Durante las décadas de la guerra interna en el país y aun antes de que se iniciara el llamado conflicto armado interno, es decir, desde la invasión mercenaria de 1954, cualquier persona que se atreviera a reclamar el respeto a los derechos fundamentales del ser humano era objeto de persecución de los gobiernos militares y señalado por la clase política predominantemente derechista y por periodistas de opinión ultra conservadores, de ser un individuo provocador y desafiante del orden establecido, por pretender difundir ideas extremistas de izquierda, confabulado con la insurgencia armada.
  Después de la firma de los Acuerdos de Paz -con todas sus debilidades- alzar la voz en defensa de los derechos humanos se constituyó en un clamor popular, especialmente de los grupos progresistas que han velado por el cumplimiento y el respeto a la voluntad espontánea de los ciudadanos de cualquier inclinación ideológica y estrato social, al grado de que se fortaleció la institución del Procurador de los Derechos Humanos, que fue ganando espacios en el reclamo no sólo de los derechos individuales de los guatemaltecos, sino que se extendió a los derechos sociales y económicos cuando los habitantes en general o un grupo de la población es afectada por decisiones arbitrarias e intolerantes del Estado.
En el transcurso de los años, y ante la arremetida de la violencia criminal, grupos dispersos o personas individuales fueron transformando sus ideales acerca de los derechos humanos -si es que alguna vez los sustentaron-, para atacar a la misma PDH y a los defensores de los derechos fundamentales del ser humano, al adoptar una posición ultraderechista en este ámbito social y económico, afirmando que ya no se defienden los derechos humanos de «los ciudadanos decentes y honrados», sino que los sujetos supuestamente protegidos son delincuentes de toda laya, especialmente integrantes de pandillas juveniles que entran y salen de la cárcel como si estuviesen aposentados en un hospedaje, cuando, en realidad, lo que se persigue es la aplicación pronta y cumplida de la justicia y la convivencia en un estado de Derecho, y no la protección de los antisociales.

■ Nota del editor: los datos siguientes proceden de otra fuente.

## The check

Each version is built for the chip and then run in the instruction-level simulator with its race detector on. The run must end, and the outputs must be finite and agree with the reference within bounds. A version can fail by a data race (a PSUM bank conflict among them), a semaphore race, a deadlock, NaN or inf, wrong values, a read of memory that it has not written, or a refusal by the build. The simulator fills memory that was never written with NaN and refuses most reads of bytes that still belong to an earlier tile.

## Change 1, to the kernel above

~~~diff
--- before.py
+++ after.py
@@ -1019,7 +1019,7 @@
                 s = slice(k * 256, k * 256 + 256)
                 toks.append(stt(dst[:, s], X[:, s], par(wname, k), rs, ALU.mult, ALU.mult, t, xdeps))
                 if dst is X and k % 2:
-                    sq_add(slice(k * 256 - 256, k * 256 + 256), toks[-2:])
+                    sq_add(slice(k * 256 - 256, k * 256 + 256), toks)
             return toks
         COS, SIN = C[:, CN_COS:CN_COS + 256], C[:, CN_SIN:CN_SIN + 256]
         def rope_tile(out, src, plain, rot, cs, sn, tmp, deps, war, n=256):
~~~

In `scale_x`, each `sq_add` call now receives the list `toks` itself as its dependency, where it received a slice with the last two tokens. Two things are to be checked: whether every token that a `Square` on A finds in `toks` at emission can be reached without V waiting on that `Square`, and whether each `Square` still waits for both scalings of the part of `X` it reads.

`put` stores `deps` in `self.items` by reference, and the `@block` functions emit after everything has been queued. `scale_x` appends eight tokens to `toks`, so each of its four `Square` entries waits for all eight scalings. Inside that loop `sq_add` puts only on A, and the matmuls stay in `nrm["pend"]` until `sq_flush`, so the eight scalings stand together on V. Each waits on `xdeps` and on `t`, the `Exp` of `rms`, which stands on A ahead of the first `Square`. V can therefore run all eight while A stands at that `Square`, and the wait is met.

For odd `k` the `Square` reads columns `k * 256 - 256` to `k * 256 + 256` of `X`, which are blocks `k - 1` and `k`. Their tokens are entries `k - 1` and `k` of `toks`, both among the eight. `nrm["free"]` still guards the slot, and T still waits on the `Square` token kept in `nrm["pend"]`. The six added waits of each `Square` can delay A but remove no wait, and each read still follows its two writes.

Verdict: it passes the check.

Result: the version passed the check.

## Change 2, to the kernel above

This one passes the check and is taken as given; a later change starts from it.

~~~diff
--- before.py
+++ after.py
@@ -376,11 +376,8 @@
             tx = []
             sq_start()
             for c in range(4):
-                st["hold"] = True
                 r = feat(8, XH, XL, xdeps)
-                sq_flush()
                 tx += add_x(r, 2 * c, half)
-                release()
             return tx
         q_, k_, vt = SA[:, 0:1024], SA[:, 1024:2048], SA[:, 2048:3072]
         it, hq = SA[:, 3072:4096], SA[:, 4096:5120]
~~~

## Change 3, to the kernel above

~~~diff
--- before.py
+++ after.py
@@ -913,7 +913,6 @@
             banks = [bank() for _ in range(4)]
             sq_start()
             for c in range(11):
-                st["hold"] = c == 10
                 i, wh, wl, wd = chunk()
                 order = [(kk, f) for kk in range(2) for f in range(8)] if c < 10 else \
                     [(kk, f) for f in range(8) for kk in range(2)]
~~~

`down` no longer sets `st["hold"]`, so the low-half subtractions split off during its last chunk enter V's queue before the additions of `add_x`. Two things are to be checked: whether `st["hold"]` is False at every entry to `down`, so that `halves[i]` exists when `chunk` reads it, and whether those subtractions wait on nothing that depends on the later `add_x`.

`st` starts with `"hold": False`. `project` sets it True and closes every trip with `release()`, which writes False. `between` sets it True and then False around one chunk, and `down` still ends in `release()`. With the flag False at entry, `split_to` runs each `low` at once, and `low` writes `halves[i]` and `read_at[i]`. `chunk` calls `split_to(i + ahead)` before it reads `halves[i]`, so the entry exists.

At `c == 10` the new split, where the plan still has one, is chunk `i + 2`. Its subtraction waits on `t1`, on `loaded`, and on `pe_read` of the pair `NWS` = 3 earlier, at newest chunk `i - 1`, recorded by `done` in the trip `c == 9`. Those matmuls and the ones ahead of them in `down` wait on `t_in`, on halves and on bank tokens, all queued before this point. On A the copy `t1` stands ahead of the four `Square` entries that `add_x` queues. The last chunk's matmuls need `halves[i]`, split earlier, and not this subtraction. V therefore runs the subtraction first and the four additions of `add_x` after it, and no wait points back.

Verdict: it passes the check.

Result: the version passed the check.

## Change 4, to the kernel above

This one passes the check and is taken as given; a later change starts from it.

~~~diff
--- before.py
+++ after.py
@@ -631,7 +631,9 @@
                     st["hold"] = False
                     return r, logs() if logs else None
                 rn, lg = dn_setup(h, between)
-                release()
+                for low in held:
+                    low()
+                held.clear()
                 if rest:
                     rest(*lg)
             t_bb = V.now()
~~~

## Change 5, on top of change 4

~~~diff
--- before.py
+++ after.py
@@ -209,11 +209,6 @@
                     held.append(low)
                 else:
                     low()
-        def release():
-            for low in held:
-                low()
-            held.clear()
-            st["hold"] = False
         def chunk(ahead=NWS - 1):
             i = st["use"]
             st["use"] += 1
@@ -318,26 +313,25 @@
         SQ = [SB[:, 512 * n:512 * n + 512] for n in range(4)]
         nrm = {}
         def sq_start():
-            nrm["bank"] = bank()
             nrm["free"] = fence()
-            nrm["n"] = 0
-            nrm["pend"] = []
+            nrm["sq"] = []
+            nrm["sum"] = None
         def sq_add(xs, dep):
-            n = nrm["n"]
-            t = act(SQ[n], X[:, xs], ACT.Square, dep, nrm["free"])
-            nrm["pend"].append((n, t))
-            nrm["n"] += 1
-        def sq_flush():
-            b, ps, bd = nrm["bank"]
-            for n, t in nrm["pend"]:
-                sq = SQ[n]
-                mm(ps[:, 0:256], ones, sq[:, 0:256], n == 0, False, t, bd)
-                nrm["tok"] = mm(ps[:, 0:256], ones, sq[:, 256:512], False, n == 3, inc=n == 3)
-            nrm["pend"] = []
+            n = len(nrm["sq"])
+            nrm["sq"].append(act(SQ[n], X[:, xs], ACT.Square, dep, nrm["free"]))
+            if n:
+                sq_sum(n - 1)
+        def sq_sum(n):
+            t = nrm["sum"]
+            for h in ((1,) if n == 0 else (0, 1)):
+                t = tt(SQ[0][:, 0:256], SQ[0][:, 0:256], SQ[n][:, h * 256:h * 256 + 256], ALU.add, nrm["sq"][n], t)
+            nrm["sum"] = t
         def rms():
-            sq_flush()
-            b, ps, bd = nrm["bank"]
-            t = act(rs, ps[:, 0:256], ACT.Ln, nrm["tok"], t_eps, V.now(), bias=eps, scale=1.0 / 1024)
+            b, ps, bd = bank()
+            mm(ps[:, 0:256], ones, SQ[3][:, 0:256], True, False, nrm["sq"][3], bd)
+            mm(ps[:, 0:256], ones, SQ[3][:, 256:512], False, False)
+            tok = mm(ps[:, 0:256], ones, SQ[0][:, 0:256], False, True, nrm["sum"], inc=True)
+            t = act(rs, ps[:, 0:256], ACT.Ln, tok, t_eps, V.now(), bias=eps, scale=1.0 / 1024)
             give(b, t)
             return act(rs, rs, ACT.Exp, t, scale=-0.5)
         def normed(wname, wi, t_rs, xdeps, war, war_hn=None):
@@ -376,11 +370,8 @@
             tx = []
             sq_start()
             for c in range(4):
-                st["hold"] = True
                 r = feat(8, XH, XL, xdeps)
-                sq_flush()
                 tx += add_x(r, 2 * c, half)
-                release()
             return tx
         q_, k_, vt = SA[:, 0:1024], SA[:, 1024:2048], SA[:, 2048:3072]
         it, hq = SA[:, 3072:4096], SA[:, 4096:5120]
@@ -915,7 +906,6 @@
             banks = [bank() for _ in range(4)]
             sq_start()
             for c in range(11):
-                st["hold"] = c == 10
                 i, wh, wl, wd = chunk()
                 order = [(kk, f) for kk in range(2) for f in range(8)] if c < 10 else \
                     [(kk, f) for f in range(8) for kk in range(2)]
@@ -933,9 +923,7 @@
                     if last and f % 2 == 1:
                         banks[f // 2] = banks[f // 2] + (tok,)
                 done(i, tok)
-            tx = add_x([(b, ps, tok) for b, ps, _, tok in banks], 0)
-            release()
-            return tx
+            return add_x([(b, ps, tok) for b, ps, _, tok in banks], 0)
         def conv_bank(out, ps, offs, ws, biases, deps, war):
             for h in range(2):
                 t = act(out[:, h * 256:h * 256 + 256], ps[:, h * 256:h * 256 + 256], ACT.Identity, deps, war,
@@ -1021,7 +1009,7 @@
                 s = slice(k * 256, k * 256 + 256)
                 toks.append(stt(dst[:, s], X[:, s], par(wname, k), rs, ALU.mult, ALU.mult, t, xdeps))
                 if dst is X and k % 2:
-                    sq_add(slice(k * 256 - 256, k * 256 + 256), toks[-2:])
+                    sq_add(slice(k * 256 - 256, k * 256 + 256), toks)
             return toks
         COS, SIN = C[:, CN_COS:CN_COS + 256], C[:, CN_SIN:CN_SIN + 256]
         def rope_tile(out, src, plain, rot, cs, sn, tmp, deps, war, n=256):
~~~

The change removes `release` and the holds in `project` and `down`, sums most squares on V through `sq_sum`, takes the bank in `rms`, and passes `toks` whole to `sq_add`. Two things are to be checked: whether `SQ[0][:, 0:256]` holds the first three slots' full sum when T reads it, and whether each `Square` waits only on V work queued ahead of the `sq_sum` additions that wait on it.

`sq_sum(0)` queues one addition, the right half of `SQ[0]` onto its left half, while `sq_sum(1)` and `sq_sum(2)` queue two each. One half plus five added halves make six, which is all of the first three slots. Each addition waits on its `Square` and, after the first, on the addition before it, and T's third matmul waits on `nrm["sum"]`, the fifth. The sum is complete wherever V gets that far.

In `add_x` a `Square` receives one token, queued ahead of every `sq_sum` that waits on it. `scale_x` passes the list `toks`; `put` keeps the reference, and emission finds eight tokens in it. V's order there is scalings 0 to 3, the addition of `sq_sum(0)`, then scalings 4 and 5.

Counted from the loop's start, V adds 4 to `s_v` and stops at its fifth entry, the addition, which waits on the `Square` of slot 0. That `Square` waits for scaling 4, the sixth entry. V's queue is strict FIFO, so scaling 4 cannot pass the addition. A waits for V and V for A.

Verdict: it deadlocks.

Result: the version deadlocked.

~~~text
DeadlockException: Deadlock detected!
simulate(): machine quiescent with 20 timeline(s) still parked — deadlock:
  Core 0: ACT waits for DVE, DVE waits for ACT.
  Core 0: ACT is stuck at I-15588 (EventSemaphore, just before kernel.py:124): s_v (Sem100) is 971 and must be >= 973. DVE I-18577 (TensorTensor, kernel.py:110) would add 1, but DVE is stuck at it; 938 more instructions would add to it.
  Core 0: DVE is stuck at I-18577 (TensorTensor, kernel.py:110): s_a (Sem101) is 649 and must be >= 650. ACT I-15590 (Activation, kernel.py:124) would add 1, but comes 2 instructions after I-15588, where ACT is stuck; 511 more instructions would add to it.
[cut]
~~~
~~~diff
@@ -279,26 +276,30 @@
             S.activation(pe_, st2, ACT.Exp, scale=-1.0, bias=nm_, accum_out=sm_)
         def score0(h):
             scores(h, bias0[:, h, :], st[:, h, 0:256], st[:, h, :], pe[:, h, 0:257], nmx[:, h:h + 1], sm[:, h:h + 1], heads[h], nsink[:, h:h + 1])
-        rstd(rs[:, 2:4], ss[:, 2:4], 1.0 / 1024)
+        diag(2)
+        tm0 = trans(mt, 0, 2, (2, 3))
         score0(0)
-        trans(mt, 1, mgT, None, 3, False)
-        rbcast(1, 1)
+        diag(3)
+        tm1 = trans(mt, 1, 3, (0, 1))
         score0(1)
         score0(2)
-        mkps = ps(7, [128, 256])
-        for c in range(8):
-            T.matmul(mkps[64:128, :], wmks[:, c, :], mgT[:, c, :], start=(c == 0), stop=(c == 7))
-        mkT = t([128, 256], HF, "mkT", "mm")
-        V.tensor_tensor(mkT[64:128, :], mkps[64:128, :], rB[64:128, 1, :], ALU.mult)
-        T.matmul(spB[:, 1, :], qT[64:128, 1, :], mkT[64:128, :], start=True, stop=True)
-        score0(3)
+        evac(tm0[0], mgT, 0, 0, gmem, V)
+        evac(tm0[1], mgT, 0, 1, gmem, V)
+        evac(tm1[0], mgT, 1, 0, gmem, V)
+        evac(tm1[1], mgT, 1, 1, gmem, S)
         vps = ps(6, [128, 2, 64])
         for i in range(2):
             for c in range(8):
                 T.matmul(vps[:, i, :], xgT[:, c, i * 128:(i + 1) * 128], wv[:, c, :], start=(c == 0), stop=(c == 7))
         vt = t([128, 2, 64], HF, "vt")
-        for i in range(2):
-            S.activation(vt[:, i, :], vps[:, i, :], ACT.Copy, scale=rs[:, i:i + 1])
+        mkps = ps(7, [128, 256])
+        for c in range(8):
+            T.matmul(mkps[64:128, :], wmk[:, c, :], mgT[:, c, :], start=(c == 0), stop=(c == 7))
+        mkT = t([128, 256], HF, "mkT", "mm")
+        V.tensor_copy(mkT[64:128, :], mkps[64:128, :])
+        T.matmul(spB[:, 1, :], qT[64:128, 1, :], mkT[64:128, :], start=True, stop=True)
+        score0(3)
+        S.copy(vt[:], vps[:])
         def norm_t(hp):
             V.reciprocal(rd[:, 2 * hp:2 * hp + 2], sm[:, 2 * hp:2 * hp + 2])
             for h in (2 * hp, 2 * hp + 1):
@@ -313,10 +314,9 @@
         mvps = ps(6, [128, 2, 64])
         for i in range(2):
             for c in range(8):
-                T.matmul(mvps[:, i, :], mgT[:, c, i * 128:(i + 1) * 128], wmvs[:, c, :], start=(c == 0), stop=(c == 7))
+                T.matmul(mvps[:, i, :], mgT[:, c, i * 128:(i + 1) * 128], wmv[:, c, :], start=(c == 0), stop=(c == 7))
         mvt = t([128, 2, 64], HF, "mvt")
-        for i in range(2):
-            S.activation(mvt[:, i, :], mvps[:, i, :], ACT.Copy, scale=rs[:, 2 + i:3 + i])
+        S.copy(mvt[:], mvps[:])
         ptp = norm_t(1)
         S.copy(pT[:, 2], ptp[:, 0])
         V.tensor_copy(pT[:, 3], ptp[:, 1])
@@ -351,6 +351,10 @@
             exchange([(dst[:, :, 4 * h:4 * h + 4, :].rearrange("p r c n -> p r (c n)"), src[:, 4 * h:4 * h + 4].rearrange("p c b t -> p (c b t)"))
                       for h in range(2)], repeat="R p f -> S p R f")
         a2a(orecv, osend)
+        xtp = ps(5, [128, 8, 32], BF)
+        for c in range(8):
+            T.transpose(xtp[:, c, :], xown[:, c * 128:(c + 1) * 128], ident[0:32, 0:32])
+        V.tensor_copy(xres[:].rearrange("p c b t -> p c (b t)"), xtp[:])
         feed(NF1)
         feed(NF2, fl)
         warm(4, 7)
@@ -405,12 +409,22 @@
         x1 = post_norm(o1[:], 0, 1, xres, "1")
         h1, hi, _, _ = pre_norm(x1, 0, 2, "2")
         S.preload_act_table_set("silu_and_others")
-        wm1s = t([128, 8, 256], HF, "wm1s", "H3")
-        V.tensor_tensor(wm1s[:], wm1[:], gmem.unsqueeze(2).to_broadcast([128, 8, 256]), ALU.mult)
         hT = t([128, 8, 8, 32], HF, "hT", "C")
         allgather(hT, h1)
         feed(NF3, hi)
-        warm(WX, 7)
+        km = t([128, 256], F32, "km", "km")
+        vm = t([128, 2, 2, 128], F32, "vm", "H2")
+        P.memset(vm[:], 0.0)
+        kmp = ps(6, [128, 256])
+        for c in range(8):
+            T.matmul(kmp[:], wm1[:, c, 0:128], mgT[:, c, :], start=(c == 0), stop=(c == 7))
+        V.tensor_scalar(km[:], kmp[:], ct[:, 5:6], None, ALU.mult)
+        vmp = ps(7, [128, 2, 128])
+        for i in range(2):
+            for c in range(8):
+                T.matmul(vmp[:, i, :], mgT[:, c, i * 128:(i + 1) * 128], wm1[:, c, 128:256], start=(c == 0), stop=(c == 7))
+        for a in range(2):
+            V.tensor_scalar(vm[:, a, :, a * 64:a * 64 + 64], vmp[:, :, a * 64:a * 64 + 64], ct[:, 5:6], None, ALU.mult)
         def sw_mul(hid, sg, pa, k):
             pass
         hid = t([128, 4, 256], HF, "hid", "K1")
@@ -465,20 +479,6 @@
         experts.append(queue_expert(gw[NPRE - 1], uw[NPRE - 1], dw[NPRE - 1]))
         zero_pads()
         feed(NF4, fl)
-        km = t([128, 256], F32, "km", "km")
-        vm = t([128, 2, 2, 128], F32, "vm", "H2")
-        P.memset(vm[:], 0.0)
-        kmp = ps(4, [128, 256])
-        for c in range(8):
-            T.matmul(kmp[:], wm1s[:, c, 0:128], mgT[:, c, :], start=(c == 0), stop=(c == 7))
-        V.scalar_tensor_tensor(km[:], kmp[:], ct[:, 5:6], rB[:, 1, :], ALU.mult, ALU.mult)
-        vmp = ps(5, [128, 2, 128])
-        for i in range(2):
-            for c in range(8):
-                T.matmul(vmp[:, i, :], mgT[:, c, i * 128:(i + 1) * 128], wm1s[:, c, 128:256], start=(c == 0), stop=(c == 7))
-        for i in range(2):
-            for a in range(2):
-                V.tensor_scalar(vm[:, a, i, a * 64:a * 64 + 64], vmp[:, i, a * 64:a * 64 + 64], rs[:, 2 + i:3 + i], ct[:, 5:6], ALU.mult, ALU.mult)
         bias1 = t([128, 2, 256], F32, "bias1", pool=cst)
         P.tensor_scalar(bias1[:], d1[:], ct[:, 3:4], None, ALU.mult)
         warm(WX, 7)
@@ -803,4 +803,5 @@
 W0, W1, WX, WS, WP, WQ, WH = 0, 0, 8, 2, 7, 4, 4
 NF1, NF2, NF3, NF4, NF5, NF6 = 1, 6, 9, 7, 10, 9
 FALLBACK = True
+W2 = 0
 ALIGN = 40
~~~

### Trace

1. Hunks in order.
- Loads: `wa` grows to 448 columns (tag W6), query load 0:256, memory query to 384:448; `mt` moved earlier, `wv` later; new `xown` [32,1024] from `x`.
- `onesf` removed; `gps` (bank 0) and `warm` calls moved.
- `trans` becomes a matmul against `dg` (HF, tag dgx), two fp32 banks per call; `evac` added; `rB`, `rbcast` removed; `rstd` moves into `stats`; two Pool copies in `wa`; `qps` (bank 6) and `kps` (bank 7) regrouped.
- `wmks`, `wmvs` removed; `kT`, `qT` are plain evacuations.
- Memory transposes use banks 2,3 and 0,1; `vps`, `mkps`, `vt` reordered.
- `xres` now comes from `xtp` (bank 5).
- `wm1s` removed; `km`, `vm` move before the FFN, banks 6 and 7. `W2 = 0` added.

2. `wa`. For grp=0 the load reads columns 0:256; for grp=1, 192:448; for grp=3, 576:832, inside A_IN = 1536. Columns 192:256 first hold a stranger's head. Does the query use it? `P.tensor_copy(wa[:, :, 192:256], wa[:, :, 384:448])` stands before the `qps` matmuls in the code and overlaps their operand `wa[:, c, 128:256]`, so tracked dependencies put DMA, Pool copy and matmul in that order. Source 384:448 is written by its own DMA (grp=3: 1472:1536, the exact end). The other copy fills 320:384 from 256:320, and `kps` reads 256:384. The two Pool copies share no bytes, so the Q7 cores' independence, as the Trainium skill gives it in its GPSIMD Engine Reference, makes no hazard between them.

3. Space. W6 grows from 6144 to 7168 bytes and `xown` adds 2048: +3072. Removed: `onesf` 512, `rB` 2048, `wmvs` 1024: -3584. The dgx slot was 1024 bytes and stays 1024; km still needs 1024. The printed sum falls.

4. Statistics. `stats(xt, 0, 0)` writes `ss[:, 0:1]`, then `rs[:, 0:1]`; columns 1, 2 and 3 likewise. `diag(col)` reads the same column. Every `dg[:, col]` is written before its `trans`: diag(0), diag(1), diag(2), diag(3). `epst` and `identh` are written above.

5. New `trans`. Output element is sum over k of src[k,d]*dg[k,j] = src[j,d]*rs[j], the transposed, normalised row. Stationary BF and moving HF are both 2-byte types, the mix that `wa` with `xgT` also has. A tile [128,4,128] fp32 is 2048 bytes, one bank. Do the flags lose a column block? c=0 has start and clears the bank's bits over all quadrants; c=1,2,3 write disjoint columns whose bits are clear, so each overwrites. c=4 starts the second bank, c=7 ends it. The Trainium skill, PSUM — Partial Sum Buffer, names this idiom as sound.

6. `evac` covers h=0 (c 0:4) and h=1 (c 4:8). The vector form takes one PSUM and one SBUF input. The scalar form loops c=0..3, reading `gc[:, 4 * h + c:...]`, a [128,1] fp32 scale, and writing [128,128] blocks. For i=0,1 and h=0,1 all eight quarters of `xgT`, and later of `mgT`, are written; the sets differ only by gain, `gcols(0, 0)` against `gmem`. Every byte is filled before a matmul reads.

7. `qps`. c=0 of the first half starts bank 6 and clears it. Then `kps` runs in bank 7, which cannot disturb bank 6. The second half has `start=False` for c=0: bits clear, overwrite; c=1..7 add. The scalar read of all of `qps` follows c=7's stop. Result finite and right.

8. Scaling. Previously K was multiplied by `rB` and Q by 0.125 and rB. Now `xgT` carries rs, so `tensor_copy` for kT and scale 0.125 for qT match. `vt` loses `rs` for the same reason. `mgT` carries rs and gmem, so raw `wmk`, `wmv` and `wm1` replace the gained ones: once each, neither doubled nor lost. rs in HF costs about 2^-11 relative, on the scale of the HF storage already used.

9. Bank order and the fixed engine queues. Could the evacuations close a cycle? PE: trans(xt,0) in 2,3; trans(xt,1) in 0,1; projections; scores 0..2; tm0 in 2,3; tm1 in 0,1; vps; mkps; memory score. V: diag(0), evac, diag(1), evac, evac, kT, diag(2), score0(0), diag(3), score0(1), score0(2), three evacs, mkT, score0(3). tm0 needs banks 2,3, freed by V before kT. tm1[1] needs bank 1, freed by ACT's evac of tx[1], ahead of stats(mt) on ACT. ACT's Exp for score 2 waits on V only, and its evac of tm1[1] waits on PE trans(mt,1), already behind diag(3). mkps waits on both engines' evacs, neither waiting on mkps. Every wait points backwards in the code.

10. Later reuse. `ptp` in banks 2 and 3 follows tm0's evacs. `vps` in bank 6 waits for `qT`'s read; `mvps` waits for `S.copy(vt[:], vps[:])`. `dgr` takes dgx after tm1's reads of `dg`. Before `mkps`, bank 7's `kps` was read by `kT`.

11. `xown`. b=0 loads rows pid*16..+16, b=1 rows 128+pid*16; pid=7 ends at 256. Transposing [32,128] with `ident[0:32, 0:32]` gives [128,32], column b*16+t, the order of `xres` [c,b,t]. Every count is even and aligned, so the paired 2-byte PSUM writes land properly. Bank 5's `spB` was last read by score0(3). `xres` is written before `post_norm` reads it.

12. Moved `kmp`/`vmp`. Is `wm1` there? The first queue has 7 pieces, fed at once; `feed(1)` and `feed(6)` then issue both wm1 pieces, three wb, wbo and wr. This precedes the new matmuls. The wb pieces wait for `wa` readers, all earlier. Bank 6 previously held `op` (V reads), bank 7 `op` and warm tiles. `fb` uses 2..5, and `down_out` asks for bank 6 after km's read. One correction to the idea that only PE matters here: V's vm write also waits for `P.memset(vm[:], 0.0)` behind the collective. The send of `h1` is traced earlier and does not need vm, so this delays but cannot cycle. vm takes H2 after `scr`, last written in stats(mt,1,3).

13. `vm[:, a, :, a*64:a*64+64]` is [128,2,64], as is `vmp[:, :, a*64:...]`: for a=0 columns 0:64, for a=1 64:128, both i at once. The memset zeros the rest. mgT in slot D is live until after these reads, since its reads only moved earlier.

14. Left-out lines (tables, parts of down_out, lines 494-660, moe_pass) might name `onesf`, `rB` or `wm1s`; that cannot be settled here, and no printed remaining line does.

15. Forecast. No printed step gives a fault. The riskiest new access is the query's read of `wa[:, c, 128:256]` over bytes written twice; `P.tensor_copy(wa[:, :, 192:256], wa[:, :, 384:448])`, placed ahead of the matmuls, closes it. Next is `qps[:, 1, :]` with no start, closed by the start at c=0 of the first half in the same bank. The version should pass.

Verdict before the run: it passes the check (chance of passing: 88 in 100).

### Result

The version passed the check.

   Traigo a cuenta estos intentos de reflexión a propósito de lo que el doctor en filosofía Jorge Mario Rodríguez expone en su libro «Derechos Humanos: una aproximación ética»Â (F&G Editores), al señalar que el individualismo liberal no puede constituir una concepción lo suficientemente fuerte para resolver los problemas planteados por la desigual distribución de la riqueza y a la diversidad multicultural Por un lado -precisa-, el liberalismo igualitario ve limitada su capacidad de respuesta frente a las desigualdades sociales y económicas, a causa de su concepción individualista que actúa como último referente; y, por el otro lado, al responder al desafío multicultural, el liberalismo tiende a plantear un matrimonio difícil de consumar entre los derechos culturales e individuales, cuya unión ficticia se resuelve a favor del individualismo.
  El párrafo anterior sólo es una breve muestra de un libro que somete a un análisis la interpretación liberal de los derechos humanos, a la vez que enfatiza la dimensión ética de esos derechos, y de ahí el nombre de ese libro de Jorge Mario Rodríguez, un joven guatemalteco doctorado en Canadá, catedrático en la Universidad de San Carlos y conferencista internacional sobre la materia. La obra merece el interés de abogados, sociólogos y otros científicos sociales.
  (Inés, mujer del activista de DD.HH Romualdo Tishudo, le cuenta a su íntima amiga Lucía: -Durante varios años no supe dónde pasaba las noches mi marido. Estaba por contratar a un detective; pero una noche llegue temprano a casa y lo encontré allí. Resulta que todas las noches estaba en la sala viendo televisión).